- Available data
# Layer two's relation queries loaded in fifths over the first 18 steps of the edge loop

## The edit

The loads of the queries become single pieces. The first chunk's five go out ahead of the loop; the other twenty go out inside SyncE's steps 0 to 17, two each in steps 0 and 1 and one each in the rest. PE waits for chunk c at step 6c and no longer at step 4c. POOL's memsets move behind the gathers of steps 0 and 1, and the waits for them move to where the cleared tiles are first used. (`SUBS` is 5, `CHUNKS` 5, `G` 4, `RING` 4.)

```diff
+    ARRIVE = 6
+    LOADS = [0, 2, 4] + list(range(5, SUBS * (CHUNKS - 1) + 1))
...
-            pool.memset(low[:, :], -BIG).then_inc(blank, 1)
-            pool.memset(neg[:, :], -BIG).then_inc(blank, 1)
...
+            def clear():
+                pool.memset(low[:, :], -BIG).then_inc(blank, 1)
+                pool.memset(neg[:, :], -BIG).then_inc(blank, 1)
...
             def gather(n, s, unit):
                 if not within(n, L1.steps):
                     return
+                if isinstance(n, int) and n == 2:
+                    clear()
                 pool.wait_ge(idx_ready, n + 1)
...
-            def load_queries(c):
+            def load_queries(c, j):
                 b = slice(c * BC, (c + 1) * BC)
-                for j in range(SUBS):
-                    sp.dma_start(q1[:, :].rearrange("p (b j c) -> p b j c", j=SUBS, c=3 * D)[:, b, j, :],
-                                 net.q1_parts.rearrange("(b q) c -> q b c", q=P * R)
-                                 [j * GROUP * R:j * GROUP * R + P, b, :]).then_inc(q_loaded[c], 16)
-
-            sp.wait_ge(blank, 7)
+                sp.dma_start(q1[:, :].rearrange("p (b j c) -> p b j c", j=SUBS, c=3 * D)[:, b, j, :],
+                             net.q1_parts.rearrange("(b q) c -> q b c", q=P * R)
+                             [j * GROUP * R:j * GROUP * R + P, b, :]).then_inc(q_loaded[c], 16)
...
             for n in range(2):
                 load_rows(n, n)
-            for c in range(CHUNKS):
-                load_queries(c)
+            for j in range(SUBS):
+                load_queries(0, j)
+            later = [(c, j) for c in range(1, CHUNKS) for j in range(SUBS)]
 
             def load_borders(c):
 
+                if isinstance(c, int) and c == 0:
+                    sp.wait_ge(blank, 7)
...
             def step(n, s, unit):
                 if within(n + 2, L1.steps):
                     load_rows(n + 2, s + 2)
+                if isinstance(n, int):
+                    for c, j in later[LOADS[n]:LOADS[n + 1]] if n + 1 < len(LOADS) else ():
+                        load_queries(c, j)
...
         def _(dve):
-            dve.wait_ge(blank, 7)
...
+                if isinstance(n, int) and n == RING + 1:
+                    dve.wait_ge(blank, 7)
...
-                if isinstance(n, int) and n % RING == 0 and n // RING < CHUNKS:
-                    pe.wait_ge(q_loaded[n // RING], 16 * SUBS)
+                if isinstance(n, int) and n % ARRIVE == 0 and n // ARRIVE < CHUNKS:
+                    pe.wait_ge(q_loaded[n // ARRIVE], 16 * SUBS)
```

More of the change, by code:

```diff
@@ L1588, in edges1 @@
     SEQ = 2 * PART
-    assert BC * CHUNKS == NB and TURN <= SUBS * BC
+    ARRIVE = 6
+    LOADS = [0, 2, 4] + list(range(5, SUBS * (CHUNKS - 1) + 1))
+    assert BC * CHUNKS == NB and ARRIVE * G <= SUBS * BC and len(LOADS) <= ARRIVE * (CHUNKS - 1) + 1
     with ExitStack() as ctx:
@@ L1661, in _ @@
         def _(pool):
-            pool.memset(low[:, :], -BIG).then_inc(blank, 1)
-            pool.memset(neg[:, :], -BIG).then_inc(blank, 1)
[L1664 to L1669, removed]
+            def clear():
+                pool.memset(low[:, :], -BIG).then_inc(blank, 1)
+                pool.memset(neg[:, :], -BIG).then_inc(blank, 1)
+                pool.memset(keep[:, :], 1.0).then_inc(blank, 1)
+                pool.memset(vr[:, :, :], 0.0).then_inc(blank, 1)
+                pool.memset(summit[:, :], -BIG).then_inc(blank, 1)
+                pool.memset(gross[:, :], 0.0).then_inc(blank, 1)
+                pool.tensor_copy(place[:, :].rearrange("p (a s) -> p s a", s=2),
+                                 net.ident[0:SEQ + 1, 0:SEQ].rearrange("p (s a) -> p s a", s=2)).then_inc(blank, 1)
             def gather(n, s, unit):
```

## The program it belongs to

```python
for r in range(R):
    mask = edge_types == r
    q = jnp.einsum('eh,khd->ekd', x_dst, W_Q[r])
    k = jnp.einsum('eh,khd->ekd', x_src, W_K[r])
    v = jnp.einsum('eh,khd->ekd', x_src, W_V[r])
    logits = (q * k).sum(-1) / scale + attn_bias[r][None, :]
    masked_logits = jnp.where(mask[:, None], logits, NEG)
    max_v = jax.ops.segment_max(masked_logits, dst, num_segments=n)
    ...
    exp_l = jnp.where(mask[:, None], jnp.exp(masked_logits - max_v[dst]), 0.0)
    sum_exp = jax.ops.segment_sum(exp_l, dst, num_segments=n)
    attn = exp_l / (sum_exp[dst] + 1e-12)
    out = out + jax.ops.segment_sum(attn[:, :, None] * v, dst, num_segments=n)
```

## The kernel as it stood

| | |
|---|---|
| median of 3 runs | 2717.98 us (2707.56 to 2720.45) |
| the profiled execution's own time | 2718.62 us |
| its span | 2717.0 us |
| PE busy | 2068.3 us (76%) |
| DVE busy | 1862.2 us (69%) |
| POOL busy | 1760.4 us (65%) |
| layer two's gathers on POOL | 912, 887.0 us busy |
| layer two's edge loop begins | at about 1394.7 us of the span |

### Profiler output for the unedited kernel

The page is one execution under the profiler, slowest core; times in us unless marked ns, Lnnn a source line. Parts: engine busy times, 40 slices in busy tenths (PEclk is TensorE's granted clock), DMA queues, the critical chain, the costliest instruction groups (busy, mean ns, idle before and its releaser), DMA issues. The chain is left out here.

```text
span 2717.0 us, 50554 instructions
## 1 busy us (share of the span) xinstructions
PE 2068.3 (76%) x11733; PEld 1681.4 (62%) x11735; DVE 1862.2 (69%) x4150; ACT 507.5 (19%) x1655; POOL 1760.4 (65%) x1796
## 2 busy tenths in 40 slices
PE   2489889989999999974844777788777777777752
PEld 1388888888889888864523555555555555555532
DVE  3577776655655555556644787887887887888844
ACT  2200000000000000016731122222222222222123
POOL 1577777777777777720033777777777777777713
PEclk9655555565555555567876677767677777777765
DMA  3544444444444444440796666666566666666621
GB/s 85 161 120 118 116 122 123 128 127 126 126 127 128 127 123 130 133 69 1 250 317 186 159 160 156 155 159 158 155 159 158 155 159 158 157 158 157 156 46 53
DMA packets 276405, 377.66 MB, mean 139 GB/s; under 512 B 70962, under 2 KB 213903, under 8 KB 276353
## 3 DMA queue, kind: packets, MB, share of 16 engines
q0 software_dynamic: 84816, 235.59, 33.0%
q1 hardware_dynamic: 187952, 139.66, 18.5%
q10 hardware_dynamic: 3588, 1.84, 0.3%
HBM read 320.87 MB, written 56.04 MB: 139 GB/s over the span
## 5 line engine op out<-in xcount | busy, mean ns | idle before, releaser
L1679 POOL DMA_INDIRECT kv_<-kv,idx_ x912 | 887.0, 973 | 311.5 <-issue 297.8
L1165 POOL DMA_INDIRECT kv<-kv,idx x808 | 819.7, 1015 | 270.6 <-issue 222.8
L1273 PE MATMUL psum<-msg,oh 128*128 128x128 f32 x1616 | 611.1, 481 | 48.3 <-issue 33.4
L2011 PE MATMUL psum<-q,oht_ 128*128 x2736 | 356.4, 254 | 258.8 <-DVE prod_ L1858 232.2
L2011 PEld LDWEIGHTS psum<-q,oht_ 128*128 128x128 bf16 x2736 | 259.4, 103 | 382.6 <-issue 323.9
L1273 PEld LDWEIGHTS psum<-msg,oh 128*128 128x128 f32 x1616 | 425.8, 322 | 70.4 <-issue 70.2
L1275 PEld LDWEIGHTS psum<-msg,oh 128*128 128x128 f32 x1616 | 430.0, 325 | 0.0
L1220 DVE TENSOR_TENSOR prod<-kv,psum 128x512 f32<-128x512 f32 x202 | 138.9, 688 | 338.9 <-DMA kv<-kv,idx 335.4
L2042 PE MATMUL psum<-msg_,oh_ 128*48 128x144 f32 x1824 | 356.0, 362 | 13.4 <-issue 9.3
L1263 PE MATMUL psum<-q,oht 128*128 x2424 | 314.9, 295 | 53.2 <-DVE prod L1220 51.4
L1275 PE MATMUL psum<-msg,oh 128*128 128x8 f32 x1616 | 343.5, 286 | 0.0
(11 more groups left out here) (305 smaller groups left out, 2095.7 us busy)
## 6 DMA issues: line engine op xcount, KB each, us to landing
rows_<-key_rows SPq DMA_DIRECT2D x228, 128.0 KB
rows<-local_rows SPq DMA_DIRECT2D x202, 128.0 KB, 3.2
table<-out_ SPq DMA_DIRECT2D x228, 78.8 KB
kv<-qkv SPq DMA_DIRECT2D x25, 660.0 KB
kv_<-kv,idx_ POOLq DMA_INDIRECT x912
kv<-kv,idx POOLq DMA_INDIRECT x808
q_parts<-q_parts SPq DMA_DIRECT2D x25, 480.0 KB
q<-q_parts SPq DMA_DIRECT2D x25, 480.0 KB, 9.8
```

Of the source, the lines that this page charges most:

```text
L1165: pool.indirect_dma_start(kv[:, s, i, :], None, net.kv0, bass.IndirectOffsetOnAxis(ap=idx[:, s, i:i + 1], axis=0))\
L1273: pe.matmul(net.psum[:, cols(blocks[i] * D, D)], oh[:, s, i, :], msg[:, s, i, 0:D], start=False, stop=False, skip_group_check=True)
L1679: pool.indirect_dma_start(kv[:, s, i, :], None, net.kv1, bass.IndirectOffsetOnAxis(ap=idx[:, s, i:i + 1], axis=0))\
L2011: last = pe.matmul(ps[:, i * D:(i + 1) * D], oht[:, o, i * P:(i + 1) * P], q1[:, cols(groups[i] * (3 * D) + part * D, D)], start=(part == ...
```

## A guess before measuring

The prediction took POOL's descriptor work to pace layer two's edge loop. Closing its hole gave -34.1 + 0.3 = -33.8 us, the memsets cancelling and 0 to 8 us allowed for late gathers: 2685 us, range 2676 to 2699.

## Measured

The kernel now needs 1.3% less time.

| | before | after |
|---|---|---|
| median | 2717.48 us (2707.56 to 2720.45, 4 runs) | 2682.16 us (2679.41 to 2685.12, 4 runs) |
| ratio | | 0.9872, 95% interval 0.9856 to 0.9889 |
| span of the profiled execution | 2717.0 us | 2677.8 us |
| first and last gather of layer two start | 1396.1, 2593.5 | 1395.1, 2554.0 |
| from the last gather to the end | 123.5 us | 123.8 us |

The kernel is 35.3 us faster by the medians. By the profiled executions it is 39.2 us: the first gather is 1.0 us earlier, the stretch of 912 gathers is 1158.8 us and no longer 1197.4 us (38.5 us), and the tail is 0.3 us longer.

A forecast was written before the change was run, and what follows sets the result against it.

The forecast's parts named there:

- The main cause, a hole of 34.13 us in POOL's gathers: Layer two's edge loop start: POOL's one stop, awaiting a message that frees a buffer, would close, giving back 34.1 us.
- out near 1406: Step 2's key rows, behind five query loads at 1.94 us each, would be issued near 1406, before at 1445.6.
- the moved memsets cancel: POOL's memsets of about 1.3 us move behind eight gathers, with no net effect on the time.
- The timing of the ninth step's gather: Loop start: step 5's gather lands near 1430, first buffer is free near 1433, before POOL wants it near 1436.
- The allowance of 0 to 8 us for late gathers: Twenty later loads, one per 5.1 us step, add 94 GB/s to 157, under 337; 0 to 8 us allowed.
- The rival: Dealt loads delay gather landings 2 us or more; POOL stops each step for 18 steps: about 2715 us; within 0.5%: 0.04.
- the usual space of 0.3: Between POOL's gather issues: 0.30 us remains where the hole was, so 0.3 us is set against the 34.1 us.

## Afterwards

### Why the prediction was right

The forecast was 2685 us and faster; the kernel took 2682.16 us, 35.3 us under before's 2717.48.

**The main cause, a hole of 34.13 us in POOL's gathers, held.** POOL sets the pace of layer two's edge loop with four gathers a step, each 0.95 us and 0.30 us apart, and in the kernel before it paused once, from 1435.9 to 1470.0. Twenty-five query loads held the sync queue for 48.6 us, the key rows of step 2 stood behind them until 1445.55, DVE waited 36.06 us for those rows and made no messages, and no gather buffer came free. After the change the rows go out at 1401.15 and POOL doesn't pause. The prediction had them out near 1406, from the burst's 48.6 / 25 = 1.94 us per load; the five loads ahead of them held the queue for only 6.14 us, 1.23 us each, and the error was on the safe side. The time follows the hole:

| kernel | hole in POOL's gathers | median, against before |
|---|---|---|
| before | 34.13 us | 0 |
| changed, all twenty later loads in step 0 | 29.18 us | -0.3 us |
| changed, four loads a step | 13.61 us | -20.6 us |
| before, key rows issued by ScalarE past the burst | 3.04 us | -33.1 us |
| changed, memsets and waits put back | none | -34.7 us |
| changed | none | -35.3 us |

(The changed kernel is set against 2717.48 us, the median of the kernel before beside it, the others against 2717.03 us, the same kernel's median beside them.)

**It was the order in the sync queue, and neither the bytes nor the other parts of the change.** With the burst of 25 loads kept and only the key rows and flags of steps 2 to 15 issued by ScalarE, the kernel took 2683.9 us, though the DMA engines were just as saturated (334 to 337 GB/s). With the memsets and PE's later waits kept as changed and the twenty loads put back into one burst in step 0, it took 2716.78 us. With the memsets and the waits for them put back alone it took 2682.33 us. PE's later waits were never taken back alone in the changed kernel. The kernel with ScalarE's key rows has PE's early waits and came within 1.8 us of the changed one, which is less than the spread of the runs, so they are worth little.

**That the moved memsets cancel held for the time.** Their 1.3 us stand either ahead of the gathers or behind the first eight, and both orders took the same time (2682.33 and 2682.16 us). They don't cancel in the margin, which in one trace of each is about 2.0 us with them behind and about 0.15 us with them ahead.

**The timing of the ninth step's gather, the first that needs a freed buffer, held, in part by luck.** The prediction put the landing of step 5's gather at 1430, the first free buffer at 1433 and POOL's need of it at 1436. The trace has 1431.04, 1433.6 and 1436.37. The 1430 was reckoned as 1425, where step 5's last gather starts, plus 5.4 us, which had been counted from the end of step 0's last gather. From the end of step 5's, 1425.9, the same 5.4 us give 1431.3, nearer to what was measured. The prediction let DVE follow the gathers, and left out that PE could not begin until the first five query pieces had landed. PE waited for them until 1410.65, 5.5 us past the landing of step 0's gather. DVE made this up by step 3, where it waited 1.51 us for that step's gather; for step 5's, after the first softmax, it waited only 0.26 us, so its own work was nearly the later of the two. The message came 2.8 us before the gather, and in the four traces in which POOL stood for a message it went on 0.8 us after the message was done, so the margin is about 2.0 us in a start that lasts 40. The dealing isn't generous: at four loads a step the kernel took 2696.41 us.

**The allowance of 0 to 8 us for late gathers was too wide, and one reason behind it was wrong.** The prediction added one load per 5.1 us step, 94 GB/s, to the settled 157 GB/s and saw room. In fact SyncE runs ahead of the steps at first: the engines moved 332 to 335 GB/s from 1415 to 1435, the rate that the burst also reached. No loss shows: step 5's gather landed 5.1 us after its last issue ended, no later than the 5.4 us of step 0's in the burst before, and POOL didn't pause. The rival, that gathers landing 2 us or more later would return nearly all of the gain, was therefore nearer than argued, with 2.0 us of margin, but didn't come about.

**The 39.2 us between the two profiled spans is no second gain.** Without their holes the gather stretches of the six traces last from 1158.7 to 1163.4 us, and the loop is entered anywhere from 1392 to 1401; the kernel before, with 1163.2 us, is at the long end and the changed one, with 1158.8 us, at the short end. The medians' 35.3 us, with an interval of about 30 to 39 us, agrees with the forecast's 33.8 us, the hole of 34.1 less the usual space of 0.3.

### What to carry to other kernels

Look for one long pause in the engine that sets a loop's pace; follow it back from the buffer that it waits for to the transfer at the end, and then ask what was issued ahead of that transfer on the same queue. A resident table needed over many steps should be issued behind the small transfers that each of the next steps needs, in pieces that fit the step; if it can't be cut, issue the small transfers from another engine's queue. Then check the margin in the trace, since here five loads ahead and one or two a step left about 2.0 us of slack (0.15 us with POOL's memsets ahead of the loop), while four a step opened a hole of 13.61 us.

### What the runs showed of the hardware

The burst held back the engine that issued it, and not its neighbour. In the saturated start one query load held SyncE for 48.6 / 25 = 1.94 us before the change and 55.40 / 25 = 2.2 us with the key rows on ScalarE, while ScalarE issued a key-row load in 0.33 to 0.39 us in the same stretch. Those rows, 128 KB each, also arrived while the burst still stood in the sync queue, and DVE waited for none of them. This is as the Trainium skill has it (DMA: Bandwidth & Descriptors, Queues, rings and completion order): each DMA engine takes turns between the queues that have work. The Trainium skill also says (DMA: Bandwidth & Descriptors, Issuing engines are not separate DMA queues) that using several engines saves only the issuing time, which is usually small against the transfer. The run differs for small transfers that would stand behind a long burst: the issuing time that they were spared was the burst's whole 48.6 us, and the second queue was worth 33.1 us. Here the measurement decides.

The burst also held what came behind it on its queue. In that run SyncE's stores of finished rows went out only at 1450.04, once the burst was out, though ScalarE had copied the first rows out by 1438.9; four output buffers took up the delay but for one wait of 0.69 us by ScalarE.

- Instructions for the task
In the material above, each line with the word "timing" should be copied.

- Solution for this problem
- The timing of the ninth step's gather: Loop start: step 5's gather lands near 1430, first buffer is free near 1433, before POOL wants it near 1436.
**The timing of the ninth step's gather, the first that needs a freed buffer, held, in part by luck.** The prediction put the landing of step 5's gather at 1430, the first free buffer at 1433 and POOL's need of it at 1436. The trace has 1431.04, 1433.6 and 1436.37. The 1430 was reckoned as 1425, where step 5's last gather starts, plus 5.4 us, which had been counted from the end of step 0's last gather. From the end of step 5's, 1425.9, the same 5.4 us give 1431.3, nearer to what was measured. The prediction let DVE follow the gathers, and left out that PE could not begin until the first five query pieces had landed. PE waited for them until 1410.65, 5.5 us past the landing of step 0's gather. DVE made this up by step 3, where it waited 1.51 us for that step's gather; for step 5's, after the first softmax, it waited only 0.26 us, so its own work was nearly the later of the two. The message came 2.8 us before the gather, and in the four traces in which POOL stood for a message it went on 0.8 us after the message was done, so the margin is about 2.0 us in a start that lasts 40. The dealing isn't generous: at four loads a step the kernel took 2696.41 us.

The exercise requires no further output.